32. Had it not been for familiar friendship, and the claims of your office, your life should have gone for theirs.

33. Hermon, being threatened in this unexpected and alarming manner, was troubled in visage, and depressed in countenance.

34. The friends, too, stole out one by one, and dismissed the assembled multitudes to their respective occupations.

35. The Jews, having heard of these events, praised the glorious God and King of kings, because they had obtained this help, too, from him.

36. Now the king arranged another banquet after the same manner, and proclaimed an invitation to mirth.

37. And he summoned Hermon to his presence, and said, with threats, How often, O wretch, must I repeat my orders to you about these same persons?

38. Once more, arm the elephants against the morrow for the extermination of the Jews.

39. His kinsmen, who were reclining with him, wondered at his instability, and thus expressed themselves:

40. O king, how long do you make trial of us, as of men bereft of reason? This is the third time that you have ordered their destruction. When the thing is to be done, you change your mind, and recall your instructions.

41. For this cause the feeling of expectation causes tumult in the city: it swarms with factions; and is continually on the point of being plundered.

42. The king, just like another Phalaris, a prey to thoughtlessness, made no account of the changes which his own mind had undergone, issuing in the deliverance of the Jews. He swore a fruitless oath, and determined forthwith to send them to hades, crushed by the knees and feet of the elephants.

43. He would also invade Judea, and level its towns with fire and the sword; and destroy that temple which the heathen might not enter, and prevent sacrifices ever after being offered up there.

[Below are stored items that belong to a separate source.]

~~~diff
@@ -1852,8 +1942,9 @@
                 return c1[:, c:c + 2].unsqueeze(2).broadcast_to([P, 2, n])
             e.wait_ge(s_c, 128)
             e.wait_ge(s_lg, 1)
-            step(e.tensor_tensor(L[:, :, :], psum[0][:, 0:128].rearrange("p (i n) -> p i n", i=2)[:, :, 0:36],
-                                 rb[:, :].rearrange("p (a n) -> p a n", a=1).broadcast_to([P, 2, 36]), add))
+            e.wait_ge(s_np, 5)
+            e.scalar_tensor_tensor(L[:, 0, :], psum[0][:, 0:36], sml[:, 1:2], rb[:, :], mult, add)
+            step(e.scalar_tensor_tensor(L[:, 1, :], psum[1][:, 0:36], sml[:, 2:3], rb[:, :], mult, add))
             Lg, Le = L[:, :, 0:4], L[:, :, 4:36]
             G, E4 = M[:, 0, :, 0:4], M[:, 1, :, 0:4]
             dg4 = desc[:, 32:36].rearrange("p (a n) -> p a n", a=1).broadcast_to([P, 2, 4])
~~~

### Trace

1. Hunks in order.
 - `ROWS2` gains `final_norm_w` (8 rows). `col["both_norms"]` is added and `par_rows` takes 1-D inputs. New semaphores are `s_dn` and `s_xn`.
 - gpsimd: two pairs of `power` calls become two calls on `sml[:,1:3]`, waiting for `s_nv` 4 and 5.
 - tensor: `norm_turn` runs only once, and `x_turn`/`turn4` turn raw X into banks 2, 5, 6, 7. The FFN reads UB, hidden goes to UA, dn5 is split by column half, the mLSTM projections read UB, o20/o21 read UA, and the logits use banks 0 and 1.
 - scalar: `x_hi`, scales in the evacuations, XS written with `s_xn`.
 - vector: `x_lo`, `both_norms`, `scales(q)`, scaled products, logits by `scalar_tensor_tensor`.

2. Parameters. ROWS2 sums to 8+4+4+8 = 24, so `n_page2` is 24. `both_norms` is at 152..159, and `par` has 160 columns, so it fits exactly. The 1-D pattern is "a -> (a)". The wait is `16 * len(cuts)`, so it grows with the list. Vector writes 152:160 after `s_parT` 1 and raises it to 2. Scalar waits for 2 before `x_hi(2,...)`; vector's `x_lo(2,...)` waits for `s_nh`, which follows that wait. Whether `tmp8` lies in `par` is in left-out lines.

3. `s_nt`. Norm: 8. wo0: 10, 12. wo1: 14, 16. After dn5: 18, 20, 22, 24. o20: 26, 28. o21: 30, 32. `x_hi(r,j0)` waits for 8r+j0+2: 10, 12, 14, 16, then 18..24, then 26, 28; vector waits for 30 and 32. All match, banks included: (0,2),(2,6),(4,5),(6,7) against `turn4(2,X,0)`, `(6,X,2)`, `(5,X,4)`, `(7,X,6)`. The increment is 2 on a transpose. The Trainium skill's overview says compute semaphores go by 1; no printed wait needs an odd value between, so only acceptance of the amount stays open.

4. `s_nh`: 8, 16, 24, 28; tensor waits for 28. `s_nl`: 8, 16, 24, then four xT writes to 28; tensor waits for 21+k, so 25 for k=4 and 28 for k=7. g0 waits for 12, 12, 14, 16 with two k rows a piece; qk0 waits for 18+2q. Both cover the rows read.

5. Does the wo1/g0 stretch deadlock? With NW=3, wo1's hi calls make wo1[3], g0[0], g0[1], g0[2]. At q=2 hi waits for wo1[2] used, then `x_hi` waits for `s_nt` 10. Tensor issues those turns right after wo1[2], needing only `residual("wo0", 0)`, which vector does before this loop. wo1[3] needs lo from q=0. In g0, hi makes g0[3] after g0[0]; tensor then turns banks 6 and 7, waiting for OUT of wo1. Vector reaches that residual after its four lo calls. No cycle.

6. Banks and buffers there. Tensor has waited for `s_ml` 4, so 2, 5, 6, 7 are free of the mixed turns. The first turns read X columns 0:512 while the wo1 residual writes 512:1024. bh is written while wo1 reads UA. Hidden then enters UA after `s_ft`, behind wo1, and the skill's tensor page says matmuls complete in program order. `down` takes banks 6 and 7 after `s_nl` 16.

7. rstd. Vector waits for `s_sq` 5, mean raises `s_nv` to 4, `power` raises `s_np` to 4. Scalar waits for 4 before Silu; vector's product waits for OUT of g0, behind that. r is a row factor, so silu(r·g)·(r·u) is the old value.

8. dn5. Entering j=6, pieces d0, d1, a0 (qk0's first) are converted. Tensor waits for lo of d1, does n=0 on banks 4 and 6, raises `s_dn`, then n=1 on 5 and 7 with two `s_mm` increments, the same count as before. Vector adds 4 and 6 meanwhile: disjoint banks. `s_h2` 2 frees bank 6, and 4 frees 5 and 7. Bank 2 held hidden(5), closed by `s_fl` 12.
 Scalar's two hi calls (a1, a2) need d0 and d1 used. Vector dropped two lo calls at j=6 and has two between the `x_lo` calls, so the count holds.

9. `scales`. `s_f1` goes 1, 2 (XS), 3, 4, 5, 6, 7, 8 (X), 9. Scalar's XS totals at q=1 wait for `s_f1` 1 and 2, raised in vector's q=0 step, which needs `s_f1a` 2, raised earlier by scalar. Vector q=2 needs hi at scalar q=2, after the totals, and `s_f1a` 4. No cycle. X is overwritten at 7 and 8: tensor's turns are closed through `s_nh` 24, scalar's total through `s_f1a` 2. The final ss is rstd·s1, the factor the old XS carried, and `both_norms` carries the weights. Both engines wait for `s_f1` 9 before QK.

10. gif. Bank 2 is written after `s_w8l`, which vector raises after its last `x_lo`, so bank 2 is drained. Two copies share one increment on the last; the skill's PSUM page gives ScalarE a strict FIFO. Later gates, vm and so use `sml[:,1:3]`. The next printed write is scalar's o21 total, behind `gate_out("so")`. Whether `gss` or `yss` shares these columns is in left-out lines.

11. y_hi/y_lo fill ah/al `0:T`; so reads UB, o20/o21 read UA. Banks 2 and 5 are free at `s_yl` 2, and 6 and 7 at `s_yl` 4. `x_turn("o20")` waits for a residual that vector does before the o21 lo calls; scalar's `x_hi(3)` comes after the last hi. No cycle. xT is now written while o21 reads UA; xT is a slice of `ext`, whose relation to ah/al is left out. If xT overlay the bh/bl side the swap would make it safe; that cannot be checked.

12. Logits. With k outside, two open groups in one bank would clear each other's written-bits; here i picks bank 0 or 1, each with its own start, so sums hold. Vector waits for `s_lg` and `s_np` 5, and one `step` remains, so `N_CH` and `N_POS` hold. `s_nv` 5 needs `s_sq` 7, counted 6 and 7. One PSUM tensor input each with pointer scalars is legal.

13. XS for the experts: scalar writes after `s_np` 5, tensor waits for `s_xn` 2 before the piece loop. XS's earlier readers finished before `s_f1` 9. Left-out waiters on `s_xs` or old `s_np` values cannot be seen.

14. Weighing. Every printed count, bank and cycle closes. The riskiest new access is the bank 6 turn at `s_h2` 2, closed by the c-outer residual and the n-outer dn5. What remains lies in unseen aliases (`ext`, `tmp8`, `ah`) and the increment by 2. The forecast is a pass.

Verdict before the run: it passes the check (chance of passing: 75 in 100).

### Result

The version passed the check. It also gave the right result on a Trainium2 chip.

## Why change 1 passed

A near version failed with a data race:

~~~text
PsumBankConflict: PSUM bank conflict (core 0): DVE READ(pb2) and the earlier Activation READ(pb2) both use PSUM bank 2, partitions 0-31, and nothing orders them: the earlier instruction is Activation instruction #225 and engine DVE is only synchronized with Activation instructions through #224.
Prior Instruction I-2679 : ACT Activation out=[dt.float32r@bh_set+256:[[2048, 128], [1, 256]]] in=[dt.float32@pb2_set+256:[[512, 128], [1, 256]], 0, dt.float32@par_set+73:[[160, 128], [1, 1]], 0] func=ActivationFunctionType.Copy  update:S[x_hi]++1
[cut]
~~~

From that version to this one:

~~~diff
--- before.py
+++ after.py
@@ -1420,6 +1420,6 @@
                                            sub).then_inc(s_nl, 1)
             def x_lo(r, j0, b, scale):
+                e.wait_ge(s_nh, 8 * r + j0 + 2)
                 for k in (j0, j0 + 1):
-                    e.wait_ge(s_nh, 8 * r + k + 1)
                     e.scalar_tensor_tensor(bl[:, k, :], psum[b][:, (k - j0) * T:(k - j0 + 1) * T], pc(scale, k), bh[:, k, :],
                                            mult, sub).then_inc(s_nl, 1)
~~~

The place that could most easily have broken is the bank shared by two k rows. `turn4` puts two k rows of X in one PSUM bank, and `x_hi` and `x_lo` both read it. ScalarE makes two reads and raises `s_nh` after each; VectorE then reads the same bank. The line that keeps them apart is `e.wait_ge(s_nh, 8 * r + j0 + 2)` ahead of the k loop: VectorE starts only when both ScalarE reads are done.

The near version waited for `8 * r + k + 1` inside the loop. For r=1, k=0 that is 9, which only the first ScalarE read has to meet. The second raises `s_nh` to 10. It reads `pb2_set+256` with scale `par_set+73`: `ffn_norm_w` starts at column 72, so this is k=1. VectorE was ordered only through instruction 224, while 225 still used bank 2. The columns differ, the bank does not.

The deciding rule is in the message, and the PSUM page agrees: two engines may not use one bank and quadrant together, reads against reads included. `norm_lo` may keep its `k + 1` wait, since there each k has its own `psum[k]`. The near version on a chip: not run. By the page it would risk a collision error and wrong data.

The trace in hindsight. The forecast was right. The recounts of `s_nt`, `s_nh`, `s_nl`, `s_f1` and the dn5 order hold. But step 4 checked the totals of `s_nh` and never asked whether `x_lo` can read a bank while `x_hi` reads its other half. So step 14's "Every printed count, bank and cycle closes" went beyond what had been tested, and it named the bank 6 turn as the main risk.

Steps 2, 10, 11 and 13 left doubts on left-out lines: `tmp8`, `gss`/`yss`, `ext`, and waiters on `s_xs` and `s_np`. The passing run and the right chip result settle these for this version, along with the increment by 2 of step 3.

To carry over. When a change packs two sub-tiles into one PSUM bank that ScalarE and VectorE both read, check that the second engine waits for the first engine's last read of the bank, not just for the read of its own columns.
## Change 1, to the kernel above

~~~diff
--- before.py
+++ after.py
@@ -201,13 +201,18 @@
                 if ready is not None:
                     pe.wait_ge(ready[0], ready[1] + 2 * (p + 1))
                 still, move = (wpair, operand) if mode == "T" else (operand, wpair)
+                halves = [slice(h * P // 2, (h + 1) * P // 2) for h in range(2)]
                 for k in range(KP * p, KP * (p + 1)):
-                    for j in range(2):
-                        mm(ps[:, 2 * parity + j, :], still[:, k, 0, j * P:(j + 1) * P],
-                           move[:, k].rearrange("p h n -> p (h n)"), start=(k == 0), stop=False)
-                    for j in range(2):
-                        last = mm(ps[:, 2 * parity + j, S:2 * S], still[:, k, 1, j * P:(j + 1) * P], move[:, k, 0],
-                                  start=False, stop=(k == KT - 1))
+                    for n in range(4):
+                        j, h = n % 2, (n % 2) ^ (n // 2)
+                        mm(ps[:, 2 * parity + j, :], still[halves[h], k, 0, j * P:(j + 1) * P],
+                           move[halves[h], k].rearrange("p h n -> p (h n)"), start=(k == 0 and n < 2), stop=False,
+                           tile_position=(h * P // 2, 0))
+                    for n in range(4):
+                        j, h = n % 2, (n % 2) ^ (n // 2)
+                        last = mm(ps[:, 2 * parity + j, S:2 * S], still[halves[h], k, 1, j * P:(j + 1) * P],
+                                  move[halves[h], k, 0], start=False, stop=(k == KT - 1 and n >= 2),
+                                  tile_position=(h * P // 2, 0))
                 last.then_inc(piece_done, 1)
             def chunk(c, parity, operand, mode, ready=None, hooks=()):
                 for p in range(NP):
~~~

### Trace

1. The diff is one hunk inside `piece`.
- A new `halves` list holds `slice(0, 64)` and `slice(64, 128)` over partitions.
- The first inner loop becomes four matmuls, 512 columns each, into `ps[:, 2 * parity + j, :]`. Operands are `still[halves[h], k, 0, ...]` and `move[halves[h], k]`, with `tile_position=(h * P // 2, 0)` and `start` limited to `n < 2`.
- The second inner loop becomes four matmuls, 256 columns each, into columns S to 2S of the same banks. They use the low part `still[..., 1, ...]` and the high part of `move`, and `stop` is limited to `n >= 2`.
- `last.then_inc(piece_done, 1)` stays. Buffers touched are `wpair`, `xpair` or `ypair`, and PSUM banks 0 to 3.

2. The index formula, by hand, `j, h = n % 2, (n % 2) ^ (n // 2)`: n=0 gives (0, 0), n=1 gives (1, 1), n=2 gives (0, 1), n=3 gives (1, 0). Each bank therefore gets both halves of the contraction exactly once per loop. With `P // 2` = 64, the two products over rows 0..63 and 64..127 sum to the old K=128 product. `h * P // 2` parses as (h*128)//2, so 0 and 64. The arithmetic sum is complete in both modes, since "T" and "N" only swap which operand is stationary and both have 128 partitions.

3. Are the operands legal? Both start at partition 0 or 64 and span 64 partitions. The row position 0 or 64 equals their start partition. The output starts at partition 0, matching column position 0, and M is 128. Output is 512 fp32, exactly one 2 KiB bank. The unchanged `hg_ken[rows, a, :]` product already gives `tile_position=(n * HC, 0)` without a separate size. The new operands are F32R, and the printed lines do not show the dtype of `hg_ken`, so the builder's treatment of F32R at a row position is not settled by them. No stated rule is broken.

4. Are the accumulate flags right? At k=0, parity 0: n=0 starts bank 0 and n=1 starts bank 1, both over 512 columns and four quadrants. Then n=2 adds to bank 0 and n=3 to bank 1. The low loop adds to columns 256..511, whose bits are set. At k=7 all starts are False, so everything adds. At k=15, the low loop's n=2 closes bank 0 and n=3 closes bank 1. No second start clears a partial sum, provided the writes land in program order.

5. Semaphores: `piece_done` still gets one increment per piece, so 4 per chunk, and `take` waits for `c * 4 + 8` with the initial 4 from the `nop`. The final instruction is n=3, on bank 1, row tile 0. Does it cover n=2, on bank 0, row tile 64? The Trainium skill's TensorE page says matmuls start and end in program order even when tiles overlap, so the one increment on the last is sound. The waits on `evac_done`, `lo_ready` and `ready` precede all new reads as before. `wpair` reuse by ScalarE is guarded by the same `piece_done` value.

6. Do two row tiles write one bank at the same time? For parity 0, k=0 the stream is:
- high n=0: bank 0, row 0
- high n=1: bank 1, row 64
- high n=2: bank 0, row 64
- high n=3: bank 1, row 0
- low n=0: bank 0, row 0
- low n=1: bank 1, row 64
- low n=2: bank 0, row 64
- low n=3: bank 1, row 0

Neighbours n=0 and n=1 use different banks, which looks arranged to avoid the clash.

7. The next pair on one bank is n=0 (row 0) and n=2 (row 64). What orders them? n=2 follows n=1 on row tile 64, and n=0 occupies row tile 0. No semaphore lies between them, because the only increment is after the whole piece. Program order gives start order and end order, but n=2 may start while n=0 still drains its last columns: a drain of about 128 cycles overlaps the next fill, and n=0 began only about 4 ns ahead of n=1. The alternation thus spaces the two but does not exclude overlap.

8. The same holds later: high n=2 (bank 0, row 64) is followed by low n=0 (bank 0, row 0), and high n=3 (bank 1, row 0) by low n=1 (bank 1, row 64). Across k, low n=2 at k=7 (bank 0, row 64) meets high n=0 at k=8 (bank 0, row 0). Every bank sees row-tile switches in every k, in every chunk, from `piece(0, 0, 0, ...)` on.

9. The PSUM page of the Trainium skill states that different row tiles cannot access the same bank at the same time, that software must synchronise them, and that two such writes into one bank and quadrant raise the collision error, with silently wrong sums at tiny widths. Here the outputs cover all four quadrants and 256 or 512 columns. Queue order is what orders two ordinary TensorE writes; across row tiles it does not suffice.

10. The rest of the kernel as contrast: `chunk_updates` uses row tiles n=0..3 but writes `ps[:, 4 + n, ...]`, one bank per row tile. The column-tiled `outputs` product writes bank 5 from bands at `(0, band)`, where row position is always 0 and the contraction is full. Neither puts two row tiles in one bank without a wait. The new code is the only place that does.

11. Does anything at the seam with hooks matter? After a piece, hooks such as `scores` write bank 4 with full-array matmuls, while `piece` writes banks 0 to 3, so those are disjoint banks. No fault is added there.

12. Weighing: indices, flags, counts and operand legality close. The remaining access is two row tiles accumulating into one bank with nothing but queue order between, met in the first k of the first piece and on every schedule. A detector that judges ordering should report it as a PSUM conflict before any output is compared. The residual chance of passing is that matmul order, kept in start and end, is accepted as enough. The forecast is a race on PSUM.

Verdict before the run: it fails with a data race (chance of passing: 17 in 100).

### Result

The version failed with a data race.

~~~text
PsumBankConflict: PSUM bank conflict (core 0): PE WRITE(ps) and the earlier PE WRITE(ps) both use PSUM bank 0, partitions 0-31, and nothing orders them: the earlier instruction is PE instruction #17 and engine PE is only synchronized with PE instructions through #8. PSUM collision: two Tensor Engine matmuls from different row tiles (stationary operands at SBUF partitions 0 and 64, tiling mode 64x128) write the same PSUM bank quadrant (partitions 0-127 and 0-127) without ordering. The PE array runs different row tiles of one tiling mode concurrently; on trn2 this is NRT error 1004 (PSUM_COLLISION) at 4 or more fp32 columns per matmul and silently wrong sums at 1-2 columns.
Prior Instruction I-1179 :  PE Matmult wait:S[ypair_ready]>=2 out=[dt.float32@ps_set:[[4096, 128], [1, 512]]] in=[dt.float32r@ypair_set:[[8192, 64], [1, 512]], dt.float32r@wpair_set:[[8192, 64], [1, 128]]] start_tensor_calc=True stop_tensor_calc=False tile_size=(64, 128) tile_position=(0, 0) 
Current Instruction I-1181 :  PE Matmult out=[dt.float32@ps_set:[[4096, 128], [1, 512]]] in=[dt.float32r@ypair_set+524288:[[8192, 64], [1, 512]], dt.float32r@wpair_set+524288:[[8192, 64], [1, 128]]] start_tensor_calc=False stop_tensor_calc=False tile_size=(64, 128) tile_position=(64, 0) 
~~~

44. Joyfully his friends broke up, together with his kinsmen; and, trusting in his determination, arranged their forces in guard at the most convenient places of the city.

45. And the master of the elephants urged the beasts into an almost maniacal state, drenched them with incense and wine, and decked them with frightful instruments.

46. About early morning, when the city was now filled with an immense number of people at the hippodrome, he entered the palace, and called the king to the business in hand.

47. The king’s heart teemed with impious rage; and he rushed forth with the mass, along with the elephants. With feelings unsoftened, and eyes pitiless, he longed to gaze at the hard and wretched doom of the above-mentioned Jews.